Обращение к культурным конвенциям — это один из способов обезопасить себя, избежать ситуаций, в которых мы чувствуем себя дезориентированными и растерянными, потому что не понимаем, с чем именно имеем дело. Когда мы не понимаем произведение, и у нас нет готового суждения. И, более того, оно постоянно ускользает от окончательной, итоговой формулировки. Несомненно, никто не хочет оказаться в глазах других человеком черствым и бесчувственным, неспособным на сопереживание и эмоциональный отклик. Никто не хочет выглядеть человеком необразованным и попросту глупым, не готовым ответить на вопрос о своих впечатлениях об увиденном или услышанном. Перед нами настоящая система безопасности для нашего чувственного опыта, избавляющая от беспокойства, сомнений, поисков и противоречий, и замещающая эмоциональный отклик глянцевой непротиворечивости завершенного суждения.

Но как быть с произведениями, когда впечатление от того, что происходит, сам эмоциональный отклик и чувственный опыт оказываются важнее того, что происходит, то есть — действия? Во всяком случае, гораздо важнее тех значений, которые могли бы быть приданы происходящему. Вдруг «искусство быть зрителем, искусство смотреть... — это отнюдь не искусство наилучшего понимания» [1], к которому мы все так стремимся? В ситуации, когда конвенции перестают работать или художественное высказывание связано с намеренной проблематизацией этих конвенциональных границ и/или отказом от них, проявляется любопытная противоречивость наших намерений привести некий порядок в наше восприятие, в наш чувственный опыт. С одной стороны, мы надеемся на совпадение произведения с нашими ожиданиями, конвенциональными рамками или с нашими представлениями об этих границах. С другой стороны, именно область культуры мы наделяем творческим потенциалом, импульсом, который способен преобразовать нас самих и мир вокруг. Именно там мы помещаем стремление к новому чувственному и интеллектуальному опыту, обусловленному открытием или изобретением, развитием изобразительного и повествовательного языка. И именно культурный опыт мы связываем со встречей с чем-то иным, незнакомым, неизвестным, не виденным и не слышанным ранее. Мы надеемся, что эта встреча захватит нас, тронет, вдохновит.

И любопытно, что, снабжая искусство и культуру в целом этим экспериментальным новаторским потенциалом, мы внутренне противимся ситуации, когда этот потенциал действительно реализуется.

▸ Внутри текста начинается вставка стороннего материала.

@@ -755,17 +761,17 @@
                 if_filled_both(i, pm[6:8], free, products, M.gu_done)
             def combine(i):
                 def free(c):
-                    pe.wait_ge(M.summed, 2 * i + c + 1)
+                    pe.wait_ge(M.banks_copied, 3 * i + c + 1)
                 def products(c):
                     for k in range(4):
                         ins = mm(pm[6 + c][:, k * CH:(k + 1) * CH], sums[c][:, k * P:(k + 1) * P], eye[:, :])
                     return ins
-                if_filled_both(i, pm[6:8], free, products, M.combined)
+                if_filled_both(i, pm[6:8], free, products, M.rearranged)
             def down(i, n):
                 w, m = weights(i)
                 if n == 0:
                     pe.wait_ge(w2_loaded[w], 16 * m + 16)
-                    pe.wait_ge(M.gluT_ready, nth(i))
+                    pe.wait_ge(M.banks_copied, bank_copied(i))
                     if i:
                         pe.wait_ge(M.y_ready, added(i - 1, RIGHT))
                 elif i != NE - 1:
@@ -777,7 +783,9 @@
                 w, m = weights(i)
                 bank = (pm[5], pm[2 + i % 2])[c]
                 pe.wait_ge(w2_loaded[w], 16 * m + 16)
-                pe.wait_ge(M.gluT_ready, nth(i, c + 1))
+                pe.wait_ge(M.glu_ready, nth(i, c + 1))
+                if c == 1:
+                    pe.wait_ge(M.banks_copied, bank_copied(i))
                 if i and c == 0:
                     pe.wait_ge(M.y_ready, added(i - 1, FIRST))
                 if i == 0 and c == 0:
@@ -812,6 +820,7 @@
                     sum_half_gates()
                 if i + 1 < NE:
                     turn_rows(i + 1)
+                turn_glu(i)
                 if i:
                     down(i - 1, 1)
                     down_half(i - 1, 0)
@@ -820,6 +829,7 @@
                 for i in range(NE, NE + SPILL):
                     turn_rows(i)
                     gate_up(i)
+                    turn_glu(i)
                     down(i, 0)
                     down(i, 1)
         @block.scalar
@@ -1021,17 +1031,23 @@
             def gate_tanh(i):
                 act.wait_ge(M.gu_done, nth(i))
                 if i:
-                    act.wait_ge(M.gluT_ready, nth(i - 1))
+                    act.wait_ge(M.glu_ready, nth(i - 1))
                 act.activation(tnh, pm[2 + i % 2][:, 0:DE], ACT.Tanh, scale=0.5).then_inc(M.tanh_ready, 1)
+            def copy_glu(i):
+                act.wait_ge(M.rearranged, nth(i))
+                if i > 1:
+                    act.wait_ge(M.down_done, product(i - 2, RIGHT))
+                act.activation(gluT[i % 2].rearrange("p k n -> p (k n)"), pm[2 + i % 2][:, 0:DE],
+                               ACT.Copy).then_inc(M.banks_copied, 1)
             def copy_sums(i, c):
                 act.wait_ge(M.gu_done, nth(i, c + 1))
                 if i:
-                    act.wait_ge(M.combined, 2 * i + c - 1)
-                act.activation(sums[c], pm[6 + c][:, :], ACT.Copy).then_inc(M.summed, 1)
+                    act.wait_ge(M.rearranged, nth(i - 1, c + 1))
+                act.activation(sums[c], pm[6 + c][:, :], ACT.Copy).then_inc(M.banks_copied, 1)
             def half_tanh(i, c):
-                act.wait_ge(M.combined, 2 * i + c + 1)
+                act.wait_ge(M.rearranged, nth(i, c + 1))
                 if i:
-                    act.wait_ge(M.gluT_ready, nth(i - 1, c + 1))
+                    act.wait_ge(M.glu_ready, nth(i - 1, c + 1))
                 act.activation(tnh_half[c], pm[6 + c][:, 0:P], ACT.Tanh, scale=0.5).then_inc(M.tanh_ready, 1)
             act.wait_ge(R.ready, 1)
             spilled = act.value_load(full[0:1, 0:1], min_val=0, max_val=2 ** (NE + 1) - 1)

Вместе с тем, история искусства 20-го века содержит множество примеров, когда этот потенциал действительно реализовывался, и возникали произведения, разрушающие привычные представления о том, что такое произведение искусства, театральная постановка или музыкальная композиция. На стыках различных дисциплин происходило взаимное обогащение материалом, идеями, представлениями, проблемами, теориями, подходами, интерпретациями. В результате создавался новый способ повествования, новый способ рассказа, определяющий структуру произведения. В основе его лежало экспериментирование, захватывающее все возможные сферы, все элементы произведения, в зависимости от предмета. В работе со звуком, временем и пространством, с нарративом, с самим характером повествования, жанровыми правилами, телесностью и формальными методами конструирования изображения. В изобразительном искусстве, музыке, литературе, театре, во всех областях артистической деятельности произведение в какой-то момент стало пониматься, как действие, событие — в противоположность артефакту, объекту, то есть, какому-то материальному предмету. Изменились сами условия творческой практики и ее восприятия. Это произведение-событие, о котором я говорю, возникало, развивалось и формировалось при участии всех действующих лиц: художников, исполнителей и зрителей. Их опыт — это опыт совместного проживания этого события. И он, собственно, и расширял представление зрителя-участника о том, что есть произведение искусства. Художники задействовали самые разные творческие процедуры и языки: визуальные, звуковые, пластические, смысловые, медийные, концептуальные. И в этом разнообразии — не только обогащение средств художественной выразительности, но и отражение того, из чего культурно, политически, социально и антропологически состоит человек [2]. Это внимание к человеку заключалось в том, что искусство ставило не только и не столько художественные задачи, но и претендовало на социальный конструкционизм. Другими словами, на моделирование или прояснение отношений между человеком, событием и общностью людей, объединенных рамками этого мероприятия, объединенных произведением искусства.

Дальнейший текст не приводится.